The shipping lines and dockworkers began negotiating in May but still appear to be far from an agreement. The shippers have offered a 17% wage hike over five years, but the real fight is over jurisdictional questions.
Last month, for example, the union offered to accept new technologies that it said would boost productivity and lead to a 30% reduction in highly paid marine clerk jobs. Marine clerks document the movement of goods in and out of the ports, checking trucks at terminal gates and containers moving on and off ships.
In turn, the union asked that only union clerks be used for vessel planning, the configuration of thousands of containers on a given ship. That planning is now done by computer, often at remote locations by nonunion workers.
The shippers rejected that demand, saying those jobs do not belong in the union and that including them actually would increase the union's ranks.

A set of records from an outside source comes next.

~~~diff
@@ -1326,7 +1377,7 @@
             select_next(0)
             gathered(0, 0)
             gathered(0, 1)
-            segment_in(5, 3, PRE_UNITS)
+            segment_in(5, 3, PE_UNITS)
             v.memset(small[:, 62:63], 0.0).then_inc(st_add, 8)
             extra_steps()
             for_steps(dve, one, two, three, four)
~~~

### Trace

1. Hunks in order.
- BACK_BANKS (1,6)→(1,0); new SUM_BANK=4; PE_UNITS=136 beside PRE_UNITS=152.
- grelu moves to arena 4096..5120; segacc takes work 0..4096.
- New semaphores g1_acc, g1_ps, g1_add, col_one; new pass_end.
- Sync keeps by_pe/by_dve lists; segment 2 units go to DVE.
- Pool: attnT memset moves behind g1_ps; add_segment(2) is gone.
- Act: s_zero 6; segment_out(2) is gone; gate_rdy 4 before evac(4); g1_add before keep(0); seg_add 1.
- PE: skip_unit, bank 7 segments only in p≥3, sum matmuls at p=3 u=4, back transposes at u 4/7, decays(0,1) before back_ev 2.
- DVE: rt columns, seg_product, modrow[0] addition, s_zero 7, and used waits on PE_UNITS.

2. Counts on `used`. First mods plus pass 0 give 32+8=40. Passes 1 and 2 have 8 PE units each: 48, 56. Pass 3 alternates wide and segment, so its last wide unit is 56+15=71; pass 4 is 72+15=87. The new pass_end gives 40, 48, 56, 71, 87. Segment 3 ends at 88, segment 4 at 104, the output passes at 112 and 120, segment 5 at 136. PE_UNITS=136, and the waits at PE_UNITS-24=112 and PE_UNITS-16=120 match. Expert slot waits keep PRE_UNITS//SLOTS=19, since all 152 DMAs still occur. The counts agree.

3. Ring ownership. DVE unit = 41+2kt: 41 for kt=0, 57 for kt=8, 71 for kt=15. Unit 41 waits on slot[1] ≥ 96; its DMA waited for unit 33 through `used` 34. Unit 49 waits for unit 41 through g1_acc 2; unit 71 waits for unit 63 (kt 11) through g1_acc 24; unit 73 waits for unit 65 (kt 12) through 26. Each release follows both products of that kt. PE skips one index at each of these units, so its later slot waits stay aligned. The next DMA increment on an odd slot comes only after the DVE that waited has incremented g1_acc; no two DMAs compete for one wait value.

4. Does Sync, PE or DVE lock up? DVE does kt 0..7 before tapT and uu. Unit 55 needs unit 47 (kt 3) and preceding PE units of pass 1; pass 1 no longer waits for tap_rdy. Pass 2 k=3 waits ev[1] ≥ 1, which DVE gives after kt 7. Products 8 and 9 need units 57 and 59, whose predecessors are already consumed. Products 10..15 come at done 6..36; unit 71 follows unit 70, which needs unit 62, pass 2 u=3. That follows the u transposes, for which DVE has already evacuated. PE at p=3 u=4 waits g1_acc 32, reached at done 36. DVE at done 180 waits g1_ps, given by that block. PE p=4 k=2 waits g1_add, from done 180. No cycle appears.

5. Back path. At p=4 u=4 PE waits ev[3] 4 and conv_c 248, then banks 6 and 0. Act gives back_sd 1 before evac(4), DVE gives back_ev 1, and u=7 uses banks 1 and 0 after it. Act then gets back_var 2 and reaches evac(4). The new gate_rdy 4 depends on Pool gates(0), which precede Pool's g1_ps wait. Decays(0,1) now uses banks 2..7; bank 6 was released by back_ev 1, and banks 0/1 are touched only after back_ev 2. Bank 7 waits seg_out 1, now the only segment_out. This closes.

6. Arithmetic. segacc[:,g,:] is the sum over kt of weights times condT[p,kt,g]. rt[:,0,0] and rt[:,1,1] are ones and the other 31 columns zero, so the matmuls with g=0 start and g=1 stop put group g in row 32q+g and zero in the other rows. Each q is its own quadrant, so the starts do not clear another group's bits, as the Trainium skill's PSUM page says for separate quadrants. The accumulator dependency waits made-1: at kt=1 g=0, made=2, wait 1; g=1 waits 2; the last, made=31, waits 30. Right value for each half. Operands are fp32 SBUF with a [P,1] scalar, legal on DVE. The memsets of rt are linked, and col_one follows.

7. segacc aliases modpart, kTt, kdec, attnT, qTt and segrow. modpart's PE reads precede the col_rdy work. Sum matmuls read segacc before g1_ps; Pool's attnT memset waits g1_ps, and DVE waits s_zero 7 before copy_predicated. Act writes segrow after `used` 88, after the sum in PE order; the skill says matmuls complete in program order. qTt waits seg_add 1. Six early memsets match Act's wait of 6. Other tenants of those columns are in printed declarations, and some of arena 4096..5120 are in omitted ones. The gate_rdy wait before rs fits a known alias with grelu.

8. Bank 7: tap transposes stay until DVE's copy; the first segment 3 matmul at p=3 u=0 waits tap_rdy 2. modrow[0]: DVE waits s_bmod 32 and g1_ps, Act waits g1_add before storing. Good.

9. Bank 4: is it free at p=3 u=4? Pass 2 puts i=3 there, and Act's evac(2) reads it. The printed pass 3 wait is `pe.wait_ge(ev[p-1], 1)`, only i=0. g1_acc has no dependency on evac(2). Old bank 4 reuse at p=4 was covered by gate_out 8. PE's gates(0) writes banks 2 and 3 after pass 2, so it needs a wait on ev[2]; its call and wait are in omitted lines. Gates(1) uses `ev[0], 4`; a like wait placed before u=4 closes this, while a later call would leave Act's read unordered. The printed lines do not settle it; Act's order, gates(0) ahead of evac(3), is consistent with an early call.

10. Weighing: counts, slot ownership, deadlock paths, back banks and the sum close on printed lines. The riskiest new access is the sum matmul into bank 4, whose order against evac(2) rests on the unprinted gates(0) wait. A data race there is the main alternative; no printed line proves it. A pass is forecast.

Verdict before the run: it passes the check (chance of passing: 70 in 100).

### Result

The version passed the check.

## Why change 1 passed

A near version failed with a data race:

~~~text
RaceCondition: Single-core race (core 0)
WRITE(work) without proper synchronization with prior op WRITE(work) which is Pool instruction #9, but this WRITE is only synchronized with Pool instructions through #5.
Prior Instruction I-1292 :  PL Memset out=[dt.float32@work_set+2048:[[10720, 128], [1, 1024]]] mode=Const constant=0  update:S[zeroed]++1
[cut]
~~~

It also would not agree to bring under the union all jobs created by new technologies.
Observers in the labor movement as well as the administration said a long history of distrust on both sides has hampered progress. And indeed, the shippers and the union have general complaints about each other.
The Pacific Maritime Assn., which primarily represents foreign-owned shipping companies, says the union has never had to bargain because it has traditionally used the threat of a strike to get whatever it wants.
The ILWU, on the other hand, says the employers group is not negotiating seriously in this round because it is counting on federal intervention if a strike is called.
National labor leaders, including the AFL-CIO, are watching the ILWU talks closely as a bellwether for future negotiations in which the White House also might intervene.